DataTreasury has had as many as 100 employees.[13] In 2004, the New York Times characterized DataTreasury as "a company whose only business, other than one client, appears to be suing other companies."[14]
In 2002, DataTreasury sued a number of banks and other companies for infringing the Ballard patents.[15][16]
Some financial institutions, including JPMorgan Chase and Merrill Lynch, settled the suits,[16][17] while suits against 56 other financial institutions are continuing.[16] These suits were put on hold pending the outcome of a reexamination of the patents, but after the USPTO confirmed the validity of the patents, the cases are now moving forward.[16]
Simultaneously with the suits, the United States Senate version of the Patent Reform Act of 2007 (S. 1145) moved forward with an amendment to Section 14 of the Act, supported by a number of financial services companies, which would prevent DataTreasury from collecting damages on the patents. However, the Congressional Budget Office (CBO) predicted that if such a provision were passed, owners of check-processing patents (such as DataTreasury) would sue the federal government, arguing that their property had been unlawfully seized. The value of this lawsuit could reach $1 billion, this being the CBO's estimate for royalties to which the companies might otherwise be entitled.[16][18]
At the heart of the dispute is image-capture and sharing technology managing hundreds of billions of paper checks written each year.
In 2003, the U.S. Congress passed the Check Clearing for the 21st Century Act, known as "Check 21". The act allows banks to take digital images of checks, exchange those images with other banks, and destroy the original paper copies. This process generated an estimated $2 billion to $4 billion in annual savings by eliminating the expense of shipping hundreds of billions of paper checks around the country, according to a DataTreasury source.
DataTreasury, founded in 1998, received two patents covering its check-imaging technology in 1999 and 2000. According to the company Web site, DataTreasury began discussing a check-imaging joint venture with officials from Chase Manhattan Bank (now known as JPMorgan Chase), but the bank launched a separate check image processing venture called Viewpointe Archive Services LLC with IBM Corporation and another bank. DataTreasury filed the first in a series of lawsuits against dozens of banks in 2002. U.S. Bank was one of several banks to invest in Viewpointe, which is also a party to the litigation set for trial next week. JP Morgan settled with DataTreasury in 2005.[19]
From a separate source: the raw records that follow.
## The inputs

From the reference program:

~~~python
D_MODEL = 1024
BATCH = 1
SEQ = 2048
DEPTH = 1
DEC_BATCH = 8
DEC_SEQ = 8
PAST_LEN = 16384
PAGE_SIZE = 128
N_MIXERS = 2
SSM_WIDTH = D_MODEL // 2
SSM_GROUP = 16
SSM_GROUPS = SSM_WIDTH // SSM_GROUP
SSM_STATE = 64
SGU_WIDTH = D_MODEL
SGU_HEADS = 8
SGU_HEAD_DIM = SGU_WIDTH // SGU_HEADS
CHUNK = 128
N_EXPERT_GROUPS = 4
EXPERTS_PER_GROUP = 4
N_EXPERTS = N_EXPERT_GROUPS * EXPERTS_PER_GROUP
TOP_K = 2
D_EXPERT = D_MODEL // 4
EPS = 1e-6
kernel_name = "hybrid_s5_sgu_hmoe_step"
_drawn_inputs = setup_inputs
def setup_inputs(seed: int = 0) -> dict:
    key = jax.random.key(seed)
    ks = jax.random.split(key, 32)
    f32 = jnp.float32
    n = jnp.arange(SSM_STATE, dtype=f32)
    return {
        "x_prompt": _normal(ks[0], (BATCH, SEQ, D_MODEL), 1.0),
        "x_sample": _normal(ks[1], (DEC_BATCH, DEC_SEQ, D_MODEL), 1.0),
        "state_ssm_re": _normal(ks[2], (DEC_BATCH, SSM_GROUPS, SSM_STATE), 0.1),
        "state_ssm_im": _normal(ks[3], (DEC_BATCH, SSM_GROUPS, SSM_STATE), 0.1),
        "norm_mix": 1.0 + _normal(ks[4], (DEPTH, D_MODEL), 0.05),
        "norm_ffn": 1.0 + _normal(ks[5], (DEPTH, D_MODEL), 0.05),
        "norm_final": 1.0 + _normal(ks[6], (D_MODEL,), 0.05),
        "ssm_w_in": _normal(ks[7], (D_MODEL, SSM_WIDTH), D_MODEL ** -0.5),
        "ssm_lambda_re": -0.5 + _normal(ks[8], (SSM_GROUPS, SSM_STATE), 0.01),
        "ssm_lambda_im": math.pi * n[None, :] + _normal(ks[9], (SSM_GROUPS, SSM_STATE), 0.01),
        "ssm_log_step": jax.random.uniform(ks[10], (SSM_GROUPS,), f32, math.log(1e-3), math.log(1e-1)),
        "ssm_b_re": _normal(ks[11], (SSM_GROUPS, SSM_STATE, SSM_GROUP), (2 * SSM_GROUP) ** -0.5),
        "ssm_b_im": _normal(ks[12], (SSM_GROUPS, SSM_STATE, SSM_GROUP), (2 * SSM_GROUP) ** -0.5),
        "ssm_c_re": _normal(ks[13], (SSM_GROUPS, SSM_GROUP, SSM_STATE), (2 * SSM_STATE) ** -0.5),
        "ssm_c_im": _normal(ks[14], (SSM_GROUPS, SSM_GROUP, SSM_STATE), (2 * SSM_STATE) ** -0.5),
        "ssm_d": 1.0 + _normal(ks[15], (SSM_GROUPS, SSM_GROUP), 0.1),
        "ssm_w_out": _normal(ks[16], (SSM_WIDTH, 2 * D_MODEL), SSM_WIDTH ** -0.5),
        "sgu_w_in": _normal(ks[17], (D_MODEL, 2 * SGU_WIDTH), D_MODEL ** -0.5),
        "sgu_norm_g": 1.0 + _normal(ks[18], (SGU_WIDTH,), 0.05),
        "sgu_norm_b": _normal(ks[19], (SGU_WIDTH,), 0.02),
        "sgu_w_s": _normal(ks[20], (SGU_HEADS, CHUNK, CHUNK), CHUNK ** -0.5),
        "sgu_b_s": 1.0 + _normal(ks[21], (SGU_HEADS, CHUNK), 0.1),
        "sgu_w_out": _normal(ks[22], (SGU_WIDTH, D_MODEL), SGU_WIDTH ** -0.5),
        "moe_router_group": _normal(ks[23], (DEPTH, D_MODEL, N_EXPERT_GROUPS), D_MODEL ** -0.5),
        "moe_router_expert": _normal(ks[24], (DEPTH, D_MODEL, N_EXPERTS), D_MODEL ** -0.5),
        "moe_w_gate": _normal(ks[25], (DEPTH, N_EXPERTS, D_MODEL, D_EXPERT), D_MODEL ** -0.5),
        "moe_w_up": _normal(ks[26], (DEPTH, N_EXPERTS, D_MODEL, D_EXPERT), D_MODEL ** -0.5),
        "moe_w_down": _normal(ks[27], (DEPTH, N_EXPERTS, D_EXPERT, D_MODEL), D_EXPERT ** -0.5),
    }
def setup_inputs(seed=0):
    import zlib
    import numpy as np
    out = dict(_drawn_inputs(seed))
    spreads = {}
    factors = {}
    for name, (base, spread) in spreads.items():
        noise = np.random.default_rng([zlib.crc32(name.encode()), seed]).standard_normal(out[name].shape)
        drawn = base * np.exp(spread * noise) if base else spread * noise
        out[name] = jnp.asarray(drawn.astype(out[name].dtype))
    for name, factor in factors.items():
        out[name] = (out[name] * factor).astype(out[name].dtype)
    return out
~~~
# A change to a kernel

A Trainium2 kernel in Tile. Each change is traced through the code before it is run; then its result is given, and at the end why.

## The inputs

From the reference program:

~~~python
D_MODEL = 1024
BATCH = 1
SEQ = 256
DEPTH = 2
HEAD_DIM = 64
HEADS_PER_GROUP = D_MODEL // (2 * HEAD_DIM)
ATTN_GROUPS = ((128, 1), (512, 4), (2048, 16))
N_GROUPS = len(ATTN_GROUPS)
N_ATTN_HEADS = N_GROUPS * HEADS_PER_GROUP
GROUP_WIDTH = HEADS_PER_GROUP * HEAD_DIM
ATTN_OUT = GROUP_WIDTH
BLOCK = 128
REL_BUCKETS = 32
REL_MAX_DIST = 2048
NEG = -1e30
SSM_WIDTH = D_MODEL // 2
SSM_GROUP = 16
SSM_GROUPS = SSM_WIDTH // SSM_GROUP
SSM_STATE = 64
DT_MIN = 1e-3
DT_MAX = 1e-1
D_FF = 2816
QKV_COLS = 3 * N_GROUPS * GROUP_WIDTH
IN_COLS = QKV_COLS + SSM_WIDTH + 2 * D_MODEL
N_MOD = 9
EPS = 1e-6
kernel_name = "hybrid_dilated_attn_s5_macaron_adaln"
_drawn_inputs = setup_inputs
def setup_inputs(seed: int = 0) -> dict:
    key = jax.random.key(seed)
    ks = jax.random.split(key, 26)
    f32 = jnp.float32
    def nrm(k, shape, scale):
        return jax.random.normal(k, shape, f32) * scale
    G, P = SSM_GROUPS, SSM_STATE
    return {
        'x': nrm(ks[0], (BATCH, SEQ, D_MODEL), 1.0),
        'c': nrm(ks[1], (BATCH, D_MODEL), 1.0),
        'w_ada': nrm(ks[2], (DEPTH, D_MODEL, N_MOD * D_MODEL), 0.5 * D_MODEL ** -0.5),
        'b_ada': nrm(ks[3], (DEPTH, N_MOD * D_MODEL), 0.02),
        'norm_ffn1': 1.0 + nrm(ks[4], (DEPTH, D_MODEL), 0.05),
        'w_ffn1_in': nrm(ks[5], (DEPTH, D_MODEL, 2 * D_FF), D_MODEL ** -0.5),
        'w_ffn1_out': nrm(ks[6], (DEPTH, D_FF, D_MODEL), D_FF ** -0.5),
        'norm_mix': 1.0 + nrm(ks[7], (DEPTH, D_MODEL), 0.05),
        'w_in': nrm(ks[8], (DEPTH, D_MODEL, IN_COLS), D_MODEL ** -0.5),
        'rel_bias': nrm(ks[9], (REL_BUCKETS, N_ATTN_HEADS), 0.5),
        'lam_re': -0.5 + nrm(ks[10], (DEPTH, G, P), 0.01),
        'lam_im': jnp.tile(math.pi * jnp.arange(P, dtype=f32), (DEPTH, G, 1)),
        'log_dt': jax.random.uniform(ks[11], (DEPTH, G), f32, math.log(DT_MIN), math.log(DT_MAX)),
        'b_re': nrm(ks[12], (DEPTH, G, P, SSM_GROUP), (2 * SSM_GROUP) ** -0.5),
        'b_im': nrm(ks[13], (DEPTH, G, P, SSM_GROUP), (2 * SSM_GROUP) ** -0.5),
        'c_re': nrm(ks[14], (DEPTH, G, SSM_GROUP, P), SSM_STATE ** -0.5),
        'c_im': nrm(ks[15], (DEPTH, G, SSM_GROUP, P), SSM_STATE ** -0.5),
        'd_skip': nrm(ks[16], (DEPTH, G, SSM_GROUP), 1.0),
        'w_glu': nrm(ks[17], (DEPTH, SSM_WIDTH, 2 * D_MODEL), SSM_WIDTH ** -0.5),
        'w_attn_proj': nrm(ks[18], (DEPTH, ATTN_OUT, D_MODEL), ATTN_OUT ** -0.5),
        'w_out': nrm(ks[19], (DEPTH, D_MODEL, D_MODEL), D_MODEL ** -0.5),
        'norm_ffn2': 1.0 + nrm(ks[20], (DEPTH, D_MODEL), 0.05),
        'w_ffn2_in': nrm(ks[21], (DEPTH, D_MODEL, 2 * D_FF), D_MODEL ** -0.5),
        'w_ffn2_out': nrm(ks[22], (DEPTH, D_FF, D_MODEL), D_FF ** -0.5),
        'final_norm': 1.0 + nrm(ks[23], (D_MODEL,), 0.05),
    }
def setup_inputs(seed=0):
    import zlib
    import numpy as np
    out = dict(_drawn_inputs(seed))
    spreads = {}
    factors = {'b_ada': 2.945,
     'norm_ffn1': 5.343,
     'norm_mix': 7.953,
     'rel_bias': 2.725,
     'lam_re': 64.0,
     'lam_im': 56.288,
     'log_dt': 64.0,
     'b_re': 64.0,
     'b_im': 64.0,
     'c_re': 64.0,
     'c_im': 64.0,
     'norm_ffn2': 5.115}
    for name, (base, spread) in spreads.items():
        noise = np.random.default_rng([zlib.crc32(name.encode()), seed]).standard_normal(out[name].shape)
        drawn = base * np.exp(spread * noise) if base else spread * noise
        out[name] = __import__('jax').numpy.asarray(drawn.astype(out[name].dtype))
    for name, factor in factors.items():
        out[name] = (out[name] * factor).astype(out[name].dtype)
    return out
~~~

Banks have alleged that DataTreasury bought up patents for the system that underlies electronic transfers and is trying to shake down companies for licensing fees, saying that DataTreasury's patents are "an example of what's wrong with patent law."[13] Others have characterized the company as a patent troll.[13][20][21] DataTreasury has stated that Ballard is the inventor of the system and built the company to sell it before the banks stole the idea.[13]
In February 2006, DataTreasury purchased four patents from WMR e-Pin, LLC. These patents were U.S. Patent 5,265,007, U.S. Patent 5,583,759, U.S. Patent 5,717,868, and U.S. Patent 5,930,778. On February 24, 2006, DataTreasury filed a complaint in the United States District Court for the Eastern District of Texas accusing over 30 banks and other companies of infringing the patents.[22] These cases are still pending.
J.P.Morgan Chase settled with DataTreasury.[23]
The following banks and corporations have settled their lawsuits with DataTreasury and/or taken a license.[27][28]
In November 2005, First Data Corporation filed a request for a reexamination of the DataTreasury Ballard patents citing numerous earlier publications that it felt either anticipated the DataTreasury inventions or made them obvious. In 2007, the USPTO upheld both patents and further allowed DataTreasury to claim additional inventions that were disclosed but not claimed in the original applications.[29][30]